Everyone knows the Great Recession took a massive economic toll on the American people, cutting their wealth by 40 percent and sending millions to the unemployment lines. On Tuesday, the U.S. Census Bureau revealed still one more shocking fact about the downturn's toll: Nearly one-third of all Americans were in poverty at some point between the years of 2009 and 2011. (For reference, a family of four with two children earning less than $23,283 would have been in poverty as of 2012.)
Fully 31.6 percent of all Americans were in poverty for at least two months during that period – the tail end of the recession and the following 2.5 years, during which the unemployment rate crept as high as 10 percent.

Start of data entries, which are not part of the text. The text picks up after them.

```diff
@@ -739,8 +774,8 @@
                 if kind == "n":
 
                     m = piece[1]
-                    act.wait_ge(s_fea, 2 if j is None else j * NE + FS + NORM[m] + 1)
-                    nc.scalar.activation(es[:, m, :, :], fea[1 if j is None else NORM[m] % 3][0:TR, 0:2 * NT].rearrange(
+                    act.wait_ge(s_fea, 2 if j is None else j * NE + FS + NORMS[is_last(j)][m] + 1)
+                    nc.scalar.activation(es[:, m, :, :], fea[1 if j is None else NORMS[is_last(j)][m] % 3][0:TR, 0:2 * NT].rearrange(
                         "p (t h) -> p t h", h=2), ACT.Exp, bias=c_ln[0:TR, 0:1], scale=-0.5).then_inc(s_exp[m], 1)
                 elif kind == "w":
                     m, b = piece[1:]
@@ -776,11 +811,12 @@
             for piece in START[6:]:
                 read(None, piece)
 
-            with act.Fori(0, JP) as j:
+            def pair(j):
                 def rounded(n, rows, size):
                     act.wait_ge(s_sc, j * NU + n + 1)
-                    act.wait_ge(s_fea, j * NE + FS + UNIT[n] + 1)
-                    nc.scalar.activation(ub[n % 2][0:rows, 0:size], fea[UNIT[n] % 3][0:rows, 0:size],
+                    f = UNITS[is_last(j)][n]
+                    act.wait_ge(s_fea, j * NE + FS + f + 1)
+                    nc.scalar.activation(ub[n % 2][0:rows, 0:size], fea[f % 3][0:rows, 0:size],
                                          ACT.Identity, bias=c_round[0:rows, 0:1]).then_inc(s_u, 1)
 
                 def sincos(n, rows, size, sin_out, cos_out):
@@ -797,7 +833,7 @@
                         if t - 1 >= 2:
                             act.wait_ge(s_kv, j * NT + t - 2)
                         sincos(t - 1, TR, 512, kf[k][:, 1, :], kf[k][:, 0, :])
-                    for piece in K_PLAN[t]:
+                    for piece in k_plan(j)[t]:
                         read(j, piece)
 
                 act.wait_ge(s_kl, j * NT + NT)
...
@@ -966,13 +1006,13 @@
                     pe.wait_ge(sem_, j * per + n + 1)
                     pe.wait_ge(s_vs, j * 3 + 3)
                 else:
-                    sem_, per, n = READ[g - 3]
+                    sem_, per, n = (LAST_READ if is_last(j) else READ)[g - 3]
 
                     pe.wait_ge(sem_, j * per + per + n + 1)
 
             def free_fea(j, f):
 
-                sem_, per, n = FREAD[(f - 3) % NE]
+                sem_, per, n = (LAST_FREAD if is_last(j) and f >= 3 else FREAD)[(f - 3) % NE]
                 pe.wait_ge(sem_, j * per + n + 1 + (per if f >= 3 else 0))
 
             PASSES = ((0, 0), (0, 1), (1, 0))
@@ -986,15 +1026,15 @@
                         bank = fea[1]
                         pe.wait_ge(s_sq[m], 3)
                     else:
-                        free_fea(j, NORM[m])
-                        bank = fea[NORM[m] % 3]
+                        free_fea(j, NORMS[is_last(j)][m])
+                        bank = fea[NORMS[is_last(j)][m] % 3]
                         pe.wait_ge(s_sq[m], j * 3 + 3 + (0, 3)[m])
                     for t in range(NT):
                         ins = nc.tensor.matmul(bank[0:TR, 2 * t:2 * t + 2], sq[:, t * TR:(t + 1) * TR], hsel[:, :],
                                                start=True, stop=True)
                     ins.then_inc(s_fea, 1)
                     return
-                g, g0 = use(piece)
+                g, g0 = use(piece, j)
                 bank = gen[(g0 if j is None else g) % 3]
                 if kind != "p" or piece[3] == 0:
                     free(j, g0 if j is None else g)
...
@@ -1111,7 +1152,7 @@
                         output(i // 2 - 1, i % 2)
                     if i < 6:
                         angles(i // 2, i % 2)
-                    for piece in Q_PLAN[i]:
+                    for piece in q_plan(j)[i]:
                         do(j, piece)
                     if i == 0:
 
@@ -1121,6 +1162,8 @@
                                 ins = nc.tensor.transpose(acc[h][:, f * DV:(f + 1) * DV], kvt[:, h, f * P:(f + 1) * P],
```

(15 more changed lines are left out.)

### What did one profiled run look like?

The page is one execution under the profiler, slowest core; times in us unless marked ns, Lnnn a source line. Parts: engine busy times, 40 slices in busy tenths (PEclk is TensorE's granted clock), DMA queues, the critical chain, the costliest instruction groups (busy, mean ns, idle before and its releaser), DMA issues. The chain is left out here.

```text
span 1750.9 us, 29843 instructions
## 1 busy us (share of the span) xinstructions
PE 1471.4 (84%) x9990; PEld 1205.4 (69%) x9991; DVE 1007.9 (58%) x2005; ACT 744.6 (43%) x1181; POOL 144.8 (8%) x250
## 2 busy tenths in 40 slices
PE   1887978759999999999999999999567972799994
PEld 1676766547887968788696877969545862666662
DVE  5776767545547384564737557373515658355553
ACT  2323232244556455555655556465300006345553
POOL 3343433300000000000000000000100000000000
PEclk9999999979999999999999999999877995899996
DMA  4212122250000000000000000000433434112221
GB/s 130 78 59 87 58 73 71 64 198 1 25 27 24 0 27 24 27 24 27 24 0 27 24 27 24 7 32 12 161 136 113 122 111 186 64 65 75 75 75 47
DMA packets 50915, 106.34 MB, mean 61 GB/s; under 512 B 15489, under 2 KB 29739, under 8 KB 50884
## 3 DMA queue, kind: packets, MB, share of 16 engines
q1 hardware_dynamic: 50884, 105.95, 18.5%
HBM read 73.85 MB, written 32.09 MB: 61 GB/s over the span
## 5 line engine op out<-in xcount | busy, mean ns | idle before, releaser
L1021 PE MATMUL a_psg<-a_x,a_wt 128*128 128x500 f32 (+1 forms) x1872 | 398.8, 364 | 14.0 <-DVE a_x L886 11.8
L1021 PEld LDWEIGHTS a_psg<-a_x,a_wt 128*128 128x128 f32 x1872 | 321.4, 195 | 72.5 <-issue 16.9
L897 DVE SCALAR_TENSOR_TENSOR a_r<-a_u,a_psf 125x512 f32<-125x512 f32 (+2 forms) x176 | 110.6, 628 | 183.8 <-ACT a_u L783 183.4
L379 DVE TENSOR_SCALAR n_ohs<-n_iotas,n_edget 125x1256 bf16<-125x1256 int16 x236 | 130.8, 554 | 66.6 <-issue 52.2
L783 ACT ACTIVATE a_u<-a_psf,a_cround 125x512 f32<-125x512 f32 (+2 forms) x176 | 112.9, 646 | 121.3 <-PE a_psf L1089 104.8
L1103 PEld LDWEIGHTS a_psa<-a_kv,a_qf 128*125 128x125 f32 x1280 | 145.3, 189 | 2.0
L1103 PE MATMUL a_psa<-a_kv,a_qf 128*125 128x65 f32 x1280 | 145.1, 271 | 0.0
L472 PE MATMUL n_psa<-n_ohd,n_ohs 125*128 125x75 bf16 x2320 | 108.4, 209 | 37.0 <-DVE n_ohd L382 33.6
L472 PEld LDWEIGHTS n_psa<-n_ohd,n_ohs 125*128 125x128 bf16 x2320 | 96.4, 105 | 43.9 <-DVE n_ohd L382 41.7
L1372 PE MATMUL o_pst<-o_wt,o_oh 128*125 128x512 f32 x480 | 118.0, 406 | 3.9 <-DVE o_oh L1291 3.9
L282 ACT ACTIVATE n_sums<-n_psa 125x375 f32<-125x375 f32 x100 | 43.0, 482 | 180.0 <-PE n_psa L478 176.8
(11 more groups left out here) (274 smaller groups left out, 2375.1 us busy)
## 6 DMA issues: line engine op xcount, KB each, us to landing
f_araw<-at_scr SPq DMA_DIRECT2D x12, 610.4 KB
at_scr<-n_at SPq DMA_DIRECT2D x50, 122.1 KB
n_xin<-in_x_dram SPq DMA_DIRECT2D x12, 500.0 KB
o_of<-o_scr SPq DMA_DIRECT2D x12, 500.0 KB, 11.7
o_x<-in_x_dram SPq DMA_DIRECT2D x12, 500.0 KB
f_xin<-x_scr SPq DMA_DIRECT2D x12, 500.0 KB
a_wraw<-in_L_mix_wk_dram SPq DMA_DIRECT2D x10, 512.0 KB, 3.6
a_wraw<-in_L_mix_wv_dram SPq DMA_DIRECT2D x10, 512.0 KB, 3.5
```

This kind of poverty is known as "episodic" poverty, but the data show that people in poverty for extended stretches suffered as well. The rate of people who were in poverty for a full calendar year grew from 7.2 percent in 2007 to 8.3 percent in 2011. And the share of people who were living in poverty for all three years studied jumped from 3.0 in 2005 through 2007 to 3.5 percent, a leap of almost 17 percent.
To people who live well-insulated from poverty, the fact that almost one-third of Americans dipped below the poverty threshold may come as a surprise. Perhaps more surprising is the disproportionate impact of poverty on people's lives.
More than half of all families headed by single women slipped below the poverty level during this same stretch, and roughly one in 10 were in chronic poverty. In addition, poverty far more heavily affected minorities than whites. Roughly half of all Hispanics, 49.6 percent, and more than 45 percent of blacks experienced episodic poverty, compared to only 25.4 percent of non-Hispanic whites.